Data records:

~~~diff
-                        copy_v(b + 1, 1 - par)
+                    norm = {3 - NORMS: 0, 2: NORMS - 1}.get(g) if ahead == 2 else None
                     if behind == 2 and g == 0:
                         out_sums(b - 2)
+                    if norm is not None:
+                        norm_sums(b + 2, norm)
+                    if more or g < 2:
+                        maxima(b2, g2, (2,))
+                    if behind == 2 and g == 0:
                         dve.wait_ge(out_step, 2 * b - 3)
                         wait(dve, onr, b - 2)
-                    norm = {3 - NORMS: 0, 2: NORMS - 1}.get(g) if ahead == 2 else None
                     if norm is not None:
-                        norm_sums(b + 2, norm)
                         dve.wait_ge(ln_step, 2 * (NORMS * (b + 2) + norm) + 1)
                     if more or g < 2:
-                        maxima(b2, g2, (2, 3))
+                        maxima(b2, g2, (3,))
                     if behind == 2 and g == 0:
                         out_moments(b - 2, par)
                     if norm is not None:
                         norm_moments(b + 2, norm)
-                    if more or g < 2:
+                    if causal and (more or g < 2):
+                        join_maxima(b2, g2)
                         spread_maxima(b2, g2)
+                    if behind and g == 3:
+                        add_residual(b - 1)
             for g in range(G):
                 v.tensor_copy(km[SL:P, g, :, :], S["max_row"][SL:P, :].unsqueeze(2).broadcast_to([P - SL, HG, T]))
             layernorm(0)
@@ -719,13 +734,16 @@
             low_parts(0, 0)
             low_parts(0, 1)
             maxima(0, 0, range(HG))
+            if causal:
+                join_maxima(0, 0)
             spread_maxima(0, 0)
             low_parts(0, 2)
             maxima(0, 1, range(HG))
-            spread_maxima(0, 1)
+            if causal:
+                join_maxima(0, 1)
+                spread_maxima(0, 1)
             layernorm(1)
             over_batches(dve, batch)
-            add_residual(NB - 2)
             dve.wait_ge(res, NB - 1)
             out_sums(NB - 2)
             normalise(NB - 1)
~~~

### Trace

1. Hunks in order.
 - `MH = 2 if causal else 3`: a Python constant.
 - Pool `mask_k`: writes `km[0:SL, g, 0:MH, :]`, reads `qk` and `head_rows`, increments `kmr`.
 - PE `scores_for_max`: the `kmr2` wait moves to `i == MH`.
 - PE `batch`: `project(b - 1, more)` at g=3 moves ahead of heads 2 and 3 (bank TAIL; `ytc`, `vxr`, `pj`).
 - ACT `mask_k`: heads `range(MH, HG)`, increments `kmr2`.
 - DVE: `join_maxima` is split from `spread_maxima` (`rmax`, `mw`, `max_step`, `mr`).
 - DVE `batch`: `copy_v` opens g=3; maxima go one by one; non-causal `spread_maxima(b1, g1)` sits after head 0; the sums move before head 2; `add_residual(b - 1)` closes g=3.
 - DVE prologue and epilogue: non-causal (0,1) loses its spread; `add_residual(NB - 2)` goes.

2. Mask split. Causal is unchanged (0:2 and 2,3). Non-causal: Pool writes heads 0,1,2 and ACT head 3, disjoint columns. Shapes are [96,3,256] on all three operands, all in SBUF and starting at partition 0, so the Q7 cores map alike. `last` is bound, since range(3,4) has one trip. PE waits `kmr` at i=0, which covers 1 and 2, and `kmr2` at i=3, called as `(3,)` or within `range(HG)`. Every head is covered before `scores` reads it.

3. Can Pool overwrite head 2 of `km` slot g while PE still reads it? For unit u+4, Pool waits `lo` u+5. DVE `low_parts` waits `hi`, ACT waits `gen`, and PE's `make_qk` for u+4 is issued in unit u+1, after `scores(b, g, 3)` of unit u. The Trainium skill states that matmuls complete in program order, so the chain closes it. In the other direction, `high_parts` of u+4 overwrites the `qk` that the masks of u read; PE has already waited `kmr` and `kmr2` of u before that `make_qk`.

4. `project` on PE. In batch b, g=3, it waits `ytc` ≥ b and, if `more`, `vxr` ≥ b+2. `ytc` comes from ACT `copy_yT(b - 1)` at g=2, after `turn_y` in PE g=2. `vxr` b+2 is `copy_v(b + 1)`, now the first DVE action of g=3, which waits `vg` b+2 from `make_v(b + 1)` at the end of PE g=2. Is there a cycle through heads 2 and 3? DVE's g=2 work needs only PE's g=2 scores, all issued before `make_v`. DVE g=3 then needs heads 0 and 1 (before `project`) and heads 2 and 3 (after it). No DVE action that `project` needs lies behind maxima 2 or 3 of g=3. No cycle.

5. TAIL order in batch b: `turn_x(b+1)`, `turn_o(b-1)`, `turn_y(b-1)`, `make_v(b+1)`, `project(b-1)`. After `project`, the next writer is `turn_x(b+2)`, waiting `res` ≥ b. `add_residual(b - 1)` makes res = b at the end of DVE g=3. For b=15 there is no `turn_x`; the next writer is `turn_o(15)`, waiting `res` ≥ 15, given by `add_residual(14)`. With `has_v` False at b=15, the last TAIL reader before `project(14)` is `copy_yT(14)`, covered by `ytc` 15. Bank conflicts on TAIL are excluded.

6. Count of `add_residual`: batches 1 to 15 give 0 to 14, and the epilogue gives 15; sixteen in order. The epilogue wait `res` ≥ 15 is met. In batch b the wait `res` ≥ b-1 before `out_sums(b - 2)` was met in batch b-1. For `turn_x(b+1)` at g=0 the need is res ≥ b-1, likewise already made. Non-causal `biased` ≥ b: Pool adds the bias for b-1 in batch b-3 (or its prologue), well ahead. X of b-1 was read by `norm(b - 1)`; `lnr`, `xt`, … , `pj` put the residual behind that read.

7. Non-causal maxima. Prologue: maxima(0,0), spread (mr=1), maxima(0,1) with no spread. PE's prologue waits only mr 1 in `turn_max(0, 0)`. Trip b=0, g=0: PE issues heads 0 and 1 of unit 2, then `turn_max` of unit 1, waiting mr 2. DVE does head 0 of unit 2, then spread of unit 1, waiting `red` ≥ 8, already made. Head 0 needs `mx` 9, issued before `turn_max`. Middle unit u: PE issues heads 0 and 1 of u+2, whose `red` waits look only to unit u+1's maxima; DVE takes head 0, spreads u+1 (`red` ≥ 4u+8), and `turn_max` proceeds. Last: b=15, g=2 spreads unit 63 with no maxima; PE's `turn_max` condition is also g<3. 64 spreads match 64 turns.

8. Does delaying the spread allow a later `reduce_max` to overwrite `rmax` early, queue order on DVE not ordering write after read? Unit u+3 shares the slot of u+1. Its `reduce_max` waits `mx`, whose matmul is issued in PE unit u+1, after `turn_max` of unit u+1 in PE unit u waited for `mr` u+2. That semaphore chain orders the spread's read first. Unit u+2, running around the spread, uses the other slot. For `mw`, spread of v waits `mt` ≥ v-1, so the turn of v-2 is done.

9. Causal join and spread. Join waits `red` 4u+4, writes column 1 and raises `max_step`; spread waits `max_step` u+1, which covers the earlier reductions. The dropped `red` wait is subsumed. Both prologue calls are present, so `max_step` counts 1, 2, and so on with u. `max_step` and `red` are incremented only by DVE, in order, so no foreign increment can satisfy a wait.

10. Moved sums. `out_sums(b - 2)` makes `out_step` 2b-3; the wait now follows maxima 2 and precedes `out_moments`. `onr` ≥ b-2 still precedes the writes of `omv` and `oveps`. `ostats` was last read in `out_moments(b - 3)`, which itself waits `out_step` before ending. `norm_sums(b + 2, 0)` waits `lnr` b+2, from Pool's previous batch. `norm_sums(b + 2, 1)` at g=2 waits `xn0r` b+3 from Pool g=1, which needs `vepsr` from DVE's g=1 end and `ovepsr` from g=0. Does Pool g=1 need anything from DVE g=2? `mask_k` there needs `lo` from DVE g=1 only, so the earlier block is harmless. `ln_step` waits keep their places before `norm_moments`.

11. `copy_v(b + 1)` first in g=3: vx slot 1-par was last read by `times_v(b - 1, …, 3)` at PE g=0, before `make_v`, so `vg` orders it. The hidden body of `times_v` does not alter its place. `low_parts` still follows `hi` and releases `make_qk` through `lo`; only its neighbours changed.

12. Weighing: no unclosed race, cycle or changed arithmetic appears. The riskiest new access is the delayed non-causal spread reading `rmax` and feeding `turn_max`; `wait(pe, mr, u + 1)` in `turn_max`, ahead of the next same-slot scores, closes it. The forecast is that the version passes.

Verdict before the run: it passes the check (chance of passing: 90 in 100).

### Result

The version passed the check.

PROBLEM TO SOLVE: Your answer should be the number of lines in the records that contain the word "version", with nothing added.

COMPLETED TASK: 2